Let me tell you: sales people notice these things. Our head of sales did not think I looked rakishly fashionable. I looked like a guy who forgot to put socks on. I still remember the embarrassment. I don't remember if we closed the sale.

To say I have trouble tracking things is a significant understatement. I have an unusual memory. I can recite Longfellow's Paul Revere's Ride, I can sing Emily Dickinson's Sonnet 479 to the tune of the Yellow Rose of Texas. I can't go to the store for three things and reliably come back with the intended three. It was true when I was ten; it's true now.

Travel is challenging for me. I need to track considerably more than three things. I have a checklist. Socks are at the top.

And still, I can forget something every trip. Every trip is different. Too much uncertainty. Often the things I forget, were in the queue to be taken, but If I get interrupted mid sequence, I can lose the sequence.

Then I have to get it all back. One of you reading this may have found two charger cords at your work table after my visit.

Besides the comprehensive checklist, I relieve a significant portion of the cognitive load with a suitcase pre-packed with the basics. One of them is a nice belt I got in the Mall of Dubai because I forgot to pack one for that trip.

My carry bag has multiple compartments which, again, make for easier inventory of the contents. My favorite is a clip to secure my keys, helpful because my previous set I believe got dropped onto a street in Cambridge, Massachusetts, while I was fumbling with change.

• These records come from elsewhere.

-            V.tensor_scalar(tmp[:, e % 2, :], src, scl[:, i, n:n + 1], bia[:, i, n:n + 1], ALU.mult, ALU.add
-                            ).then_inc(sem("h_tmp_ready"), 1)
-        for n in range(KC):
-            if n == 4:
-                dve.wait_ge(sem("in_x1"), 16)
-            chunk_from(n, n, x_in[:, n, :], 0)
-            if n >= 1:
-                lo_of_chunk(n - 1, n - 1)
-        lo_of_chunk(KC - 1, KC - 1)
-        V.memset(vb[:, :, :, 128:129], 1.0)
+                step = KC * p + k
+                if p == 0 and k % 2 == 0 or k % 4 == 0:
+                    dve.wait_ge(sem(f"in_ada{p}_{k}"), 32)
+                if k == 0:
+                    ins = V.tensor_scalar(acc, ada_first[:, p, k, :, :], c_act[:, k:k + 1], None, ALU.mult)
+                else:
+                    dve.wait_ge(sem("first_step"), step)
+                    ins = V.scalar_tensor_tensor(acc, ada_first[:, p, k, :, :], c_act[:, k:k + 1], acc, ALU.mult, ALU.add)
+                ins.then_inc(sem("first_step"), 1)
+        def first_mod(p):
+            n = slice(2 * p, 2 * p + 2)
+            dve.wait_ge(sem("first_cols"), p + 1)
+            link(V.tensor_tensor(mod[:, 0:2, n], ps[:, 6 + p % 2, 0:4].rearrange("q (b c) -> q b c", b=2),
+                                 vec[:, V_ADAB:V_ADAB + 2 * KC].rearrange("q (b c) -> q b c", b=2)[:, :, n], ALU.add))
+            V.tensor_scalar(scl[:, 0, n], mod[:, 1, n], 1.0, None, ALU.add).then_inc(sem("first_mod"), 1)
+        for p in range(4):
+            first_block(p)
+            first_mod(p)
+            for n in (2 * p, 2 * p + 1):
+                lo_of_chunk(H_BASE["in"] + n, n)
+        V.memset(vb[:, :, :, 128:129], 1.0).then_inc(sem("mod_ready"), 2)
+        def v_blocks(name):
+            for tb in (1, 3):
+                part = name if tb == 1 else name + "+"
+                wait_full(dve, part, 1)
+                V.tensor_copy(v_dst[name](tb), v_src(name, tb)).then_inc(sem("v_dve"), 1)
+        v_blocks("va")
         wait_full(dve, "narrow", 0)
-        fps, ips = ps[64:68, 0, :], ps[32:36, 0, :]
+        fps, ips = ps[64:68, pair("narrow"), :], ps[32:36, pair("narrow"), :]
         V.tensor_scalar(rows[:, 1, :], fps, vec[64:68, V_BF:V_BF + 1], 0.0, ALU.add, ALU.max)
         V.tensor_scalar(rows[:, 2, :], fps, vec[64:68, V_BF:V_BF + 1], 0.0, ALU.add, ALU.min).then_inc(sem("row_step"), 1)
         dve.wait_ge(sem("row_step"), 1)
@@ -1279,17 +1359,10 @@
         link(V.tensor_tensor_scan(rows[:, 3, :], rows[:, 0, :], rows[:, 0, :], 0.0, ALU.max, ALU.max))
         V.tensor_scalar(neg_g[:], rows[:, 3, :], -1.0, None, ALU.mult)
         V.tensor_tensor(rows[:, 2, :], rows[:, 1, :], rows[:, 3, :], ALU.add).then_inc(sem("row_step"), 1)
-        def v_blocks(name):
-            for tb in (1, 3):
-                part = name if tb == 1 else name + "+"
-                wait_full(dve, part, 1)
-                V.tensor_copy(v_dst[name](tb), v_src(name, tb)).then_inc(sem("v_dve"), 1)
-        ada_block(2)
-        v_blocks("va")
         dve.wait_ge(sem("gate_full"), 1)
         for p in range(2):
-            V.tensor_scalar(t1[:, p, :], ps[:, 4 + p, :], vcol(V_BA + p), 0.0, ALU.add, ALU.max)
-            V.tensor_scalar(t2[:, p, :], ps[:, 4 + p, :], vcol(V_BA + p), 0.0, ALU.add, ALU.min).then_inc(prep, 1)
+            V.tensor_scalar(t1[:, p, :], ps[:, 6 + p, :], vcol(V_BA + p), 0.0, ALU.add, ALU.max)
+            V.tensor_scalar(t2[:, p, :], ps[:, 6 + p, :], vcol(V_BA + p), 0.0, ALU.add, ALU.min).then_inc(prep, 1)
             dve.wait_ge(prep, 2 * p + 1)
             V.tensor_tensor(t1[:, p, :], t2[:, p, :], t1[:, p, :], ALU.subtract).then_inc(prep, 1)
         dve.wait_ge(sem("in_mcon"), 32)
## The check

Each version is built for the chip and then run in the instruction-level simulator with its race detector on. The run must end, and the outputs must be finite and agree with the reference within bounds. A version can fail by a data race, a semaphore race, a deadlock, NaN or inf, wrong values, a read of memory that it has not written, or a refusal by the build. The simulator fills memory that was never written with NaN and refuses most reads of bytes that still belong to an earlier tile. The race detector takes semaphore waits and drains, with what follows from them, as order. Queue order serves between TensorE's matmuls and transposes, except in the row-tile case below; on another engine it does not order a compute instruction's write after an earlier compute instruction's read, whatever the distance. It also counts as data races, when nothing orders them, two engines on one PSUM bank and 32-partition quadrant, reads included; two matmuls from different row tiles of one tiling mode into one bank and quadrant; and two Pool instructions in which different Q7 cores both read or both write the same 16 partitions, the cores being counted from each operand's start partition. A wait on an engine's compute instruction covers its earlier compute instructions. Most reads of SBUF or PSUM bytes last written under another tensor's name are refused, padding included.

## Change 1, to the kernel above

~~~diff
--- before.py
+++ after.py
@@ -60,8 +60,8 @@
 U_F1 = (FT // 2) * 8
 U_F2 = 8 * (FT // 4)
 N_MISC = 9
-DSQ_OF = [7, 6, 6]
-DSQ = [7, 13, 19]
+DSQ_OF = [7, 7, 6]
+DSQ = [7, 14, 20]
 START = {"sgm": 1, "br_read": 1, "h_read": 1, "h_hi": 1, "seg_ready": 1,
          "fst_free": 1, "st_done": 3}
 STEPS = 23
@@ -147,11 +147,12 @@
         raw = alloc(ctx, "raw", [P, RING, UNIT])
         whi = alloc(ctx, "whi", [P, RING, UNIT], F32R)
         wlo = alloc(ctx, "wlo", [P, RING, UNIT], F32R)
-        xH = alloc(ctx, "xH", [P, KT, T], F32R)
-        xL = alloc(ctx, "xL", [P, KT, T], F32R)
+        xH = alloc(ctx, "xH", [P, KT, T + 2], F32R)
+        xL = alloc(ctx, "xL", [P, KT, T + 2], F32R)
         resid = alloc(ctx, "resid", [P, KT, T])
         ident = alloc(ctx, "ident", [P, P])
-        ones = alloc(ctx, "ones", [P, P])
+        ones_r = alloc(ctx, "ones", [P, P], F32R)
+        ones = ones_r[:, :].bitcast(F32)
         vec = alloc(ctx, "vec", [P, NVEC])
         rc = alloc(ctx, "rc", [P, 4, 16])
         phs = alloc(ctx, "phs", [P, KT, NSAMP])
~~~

Those of you who know me are recognizing this as a consequence of my position on the extreme end of the Distinctly Associative preference. On reading the draft for this post, one of my colleagues, who has talked other times about the challenges of his strong Sequential preference, said he gets pleasure and energy from packing his bag. I'm grateful for him and several others in our organization who can hold a grip on things that are slippery for me.